MR. KNOLL: No. I don't think it's ever dangerous to advance a thesis and debate it, but I do think we should be mindful of the fact that The Bell Curve isn't really a scientific treatise. It's a political track, and its politics I believe are fundamentally racist. I believe the book serves a purpose for those who want to advance its ideology, and that purpose is to, to blame the disadvantaged for their own plight and to make sure we don't help them with it at all. I think though the assumptions of the book are extremely questionable. Spend an evening watching Congress on C-Span, and you can't possibly accept the notion that America's elite is endowed with high IQ. It just doesn't work that way.

MR. MAC NEIL: Cynthia Tucker.

MS. TUCKER: Well, Robin, I don't think much of The Bell Curve at all. I think Erwin Knoll hit the nail on the head. It's not a scientific treatise. It's a political track. Charles Murray and Richard Herrnstein are trafficking in some racist ideas that are at least 100 years old. What is particularly disreputable is that the people who first advanced those ideas may not have known much better. But science has become a lot sharper since then, a lot better. Bimolecular scientists now map genes. Those ideas have been discredited. Those people, and the hard scientists who actually look at genes say that there are very few differences among the races. In fact, the very idea of race, itself, is one that many scientists are being to call into question. So Charles Murray has absolutely no excuse for advancing this point of view.

MR. MAC NEIL: Gerald Warren, what's your view of this, and what impact do you think it's going to have on policy debates about education and other policies?

MR. WARREN: I have no idea whether it is a scientific book or not, Robin. I am told by people whom I admire that Charles Murray is a reputable scientist, a reputable social scientist. I question some of his assumptions as well. I question the doomsday ending to the book. I think -- I think people of goodwill can overcome this IQ difference that is probably quite right, that there is this difference between, between these groups, but we don't, we don't deal with people in terms of groups. We deal with individuals, and that's the way we should be. I do know this. I do know that there are successful experiments where young black children are taken out of at-risk situations, neighborhoods, and put into schools with their parents, and both parents and students go to school at the same time, and the reading ability of these children from age three to age six is enhanced immeasurably. So I think over time, with parental involvement, which was left out of this book, the Head Start kids and the Early Start kids, and these kids I'm talking about have an equal chance.

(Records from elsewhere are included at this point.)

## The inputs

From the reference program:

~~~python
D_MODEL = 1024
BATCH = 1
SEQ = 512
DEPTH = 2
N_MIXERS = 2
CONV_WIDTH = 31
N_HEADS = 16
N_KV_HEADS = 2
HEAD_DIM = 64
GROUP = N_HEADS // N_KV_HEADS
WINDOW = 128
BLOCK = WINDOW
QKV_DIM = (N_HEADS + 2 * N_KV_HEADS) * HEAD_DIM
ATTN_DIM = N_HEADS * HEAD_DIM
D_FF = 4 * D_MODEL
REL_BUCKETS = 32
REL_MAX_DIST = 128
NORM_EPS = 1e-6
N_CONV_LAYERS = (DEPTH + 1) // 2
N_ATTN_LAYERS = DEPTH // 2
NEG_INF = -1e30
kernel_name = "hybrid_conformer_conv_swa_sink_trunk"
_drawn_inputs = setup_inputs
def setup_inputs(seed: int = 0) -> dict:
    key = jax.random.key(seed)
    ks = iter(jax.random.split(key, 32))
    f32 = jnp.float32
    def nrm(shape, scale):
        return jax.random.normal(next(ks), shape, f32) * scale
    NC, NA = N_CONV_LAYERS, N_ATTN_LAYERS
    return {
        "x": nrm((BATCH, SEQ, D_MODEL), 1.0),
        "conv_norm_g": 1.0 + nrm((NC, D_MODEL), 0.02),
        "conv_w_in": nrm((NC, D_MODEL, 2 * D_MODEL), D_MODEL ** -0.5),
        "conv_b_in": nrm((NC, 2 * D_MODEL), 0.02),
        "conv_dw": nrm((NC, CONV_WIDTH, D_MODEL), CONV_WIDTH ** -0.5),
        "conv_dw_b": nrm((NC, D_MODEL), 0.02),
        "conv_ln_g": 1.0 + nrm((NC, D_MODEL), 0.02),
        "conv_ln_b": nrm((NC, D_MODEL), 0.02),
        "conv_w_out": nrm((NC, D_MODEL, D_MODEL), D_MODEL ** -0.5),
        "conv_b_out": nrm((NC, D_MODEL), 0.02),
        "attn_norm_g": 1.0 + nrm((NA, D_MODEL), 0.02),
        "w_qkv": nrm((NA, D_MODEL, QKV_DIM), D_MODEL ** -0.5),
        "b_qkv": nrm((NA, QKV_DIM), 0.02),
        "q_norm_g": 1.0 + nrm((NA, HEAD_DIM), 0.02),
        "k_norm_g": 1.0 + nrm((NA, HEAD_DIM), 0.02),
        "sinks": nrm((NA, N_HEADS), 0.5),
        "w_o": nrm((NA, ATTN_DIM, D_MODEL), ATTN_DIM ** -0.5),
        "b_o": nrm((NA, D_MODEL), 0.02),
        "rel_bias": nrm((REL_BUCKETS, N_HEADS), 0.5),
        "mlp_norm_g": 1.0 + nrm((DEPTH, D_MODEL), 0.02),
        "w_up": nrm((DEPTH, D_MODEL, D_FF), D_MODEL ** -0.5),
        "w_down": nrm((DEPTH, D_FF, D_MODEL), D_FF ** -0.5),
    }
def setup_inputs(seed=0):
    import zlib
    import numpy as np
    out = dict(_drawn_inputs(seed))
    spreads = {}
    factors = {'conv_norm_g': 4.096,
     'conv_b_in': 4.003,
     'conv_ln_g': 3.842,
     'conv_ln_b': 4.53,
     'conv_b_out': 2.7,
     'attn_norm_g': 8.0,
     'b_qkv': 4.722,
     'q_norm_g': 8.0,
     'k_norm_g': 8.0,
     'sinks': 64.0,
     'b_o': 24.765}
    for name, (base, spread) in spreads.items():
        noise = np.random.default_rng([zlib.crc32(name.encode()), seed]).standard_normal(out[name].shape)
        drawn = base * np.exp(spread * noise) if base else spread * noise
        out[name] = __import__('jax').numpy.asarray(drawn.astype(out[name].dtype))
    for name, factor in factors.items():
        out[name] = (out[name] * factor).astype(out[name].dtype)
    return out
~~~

MR. MAC NEIL: Caroline Brewer, what impact do you think it's going to have on the debates about affirmative action and other, other, and education and other policies?

MS. BREWER: Well, I hope that wise and learned people will rise to the forefront as the conservatives have and denounce this book for everything that it is, and it's simply pseudo science. There's nothing remarkable in this man's work. It's, it's like he has come along and with a fresh coat of paint on a very old house. This stuff has been around for as long as humans have been around, and in our recent times, it's the basis for slavery and oppression all across our land. And it is -- if it were not for the belief by a number of Europeans and Americans that they were racially superior to black people, then we would not have had slavery, and we would not have had oppression. And it is simply necessary that they believe in their own natural superiority in order to justify the oppression and, and the enslavement of black people. And so this is just a continuation of that. I don't see a whole lot that's new in it. I don't see a whole lot that's remarkable about it. And I don't think it takes another scientist to look around the world community and see that it is simply untrue, that it simply cannot be backed up. Right now in Russia, you have a situation where a number of families are falling apart. They are getting involved in crime. There are alcoholics, and that is happening because of the economic conditions in that country. And so for him to say that blacks have a propensity to be involved in these kinds of behavior simply because they are black is absolutely ludicrous, when you can look around the world and see environmental situations that contribute to this kind of behavior.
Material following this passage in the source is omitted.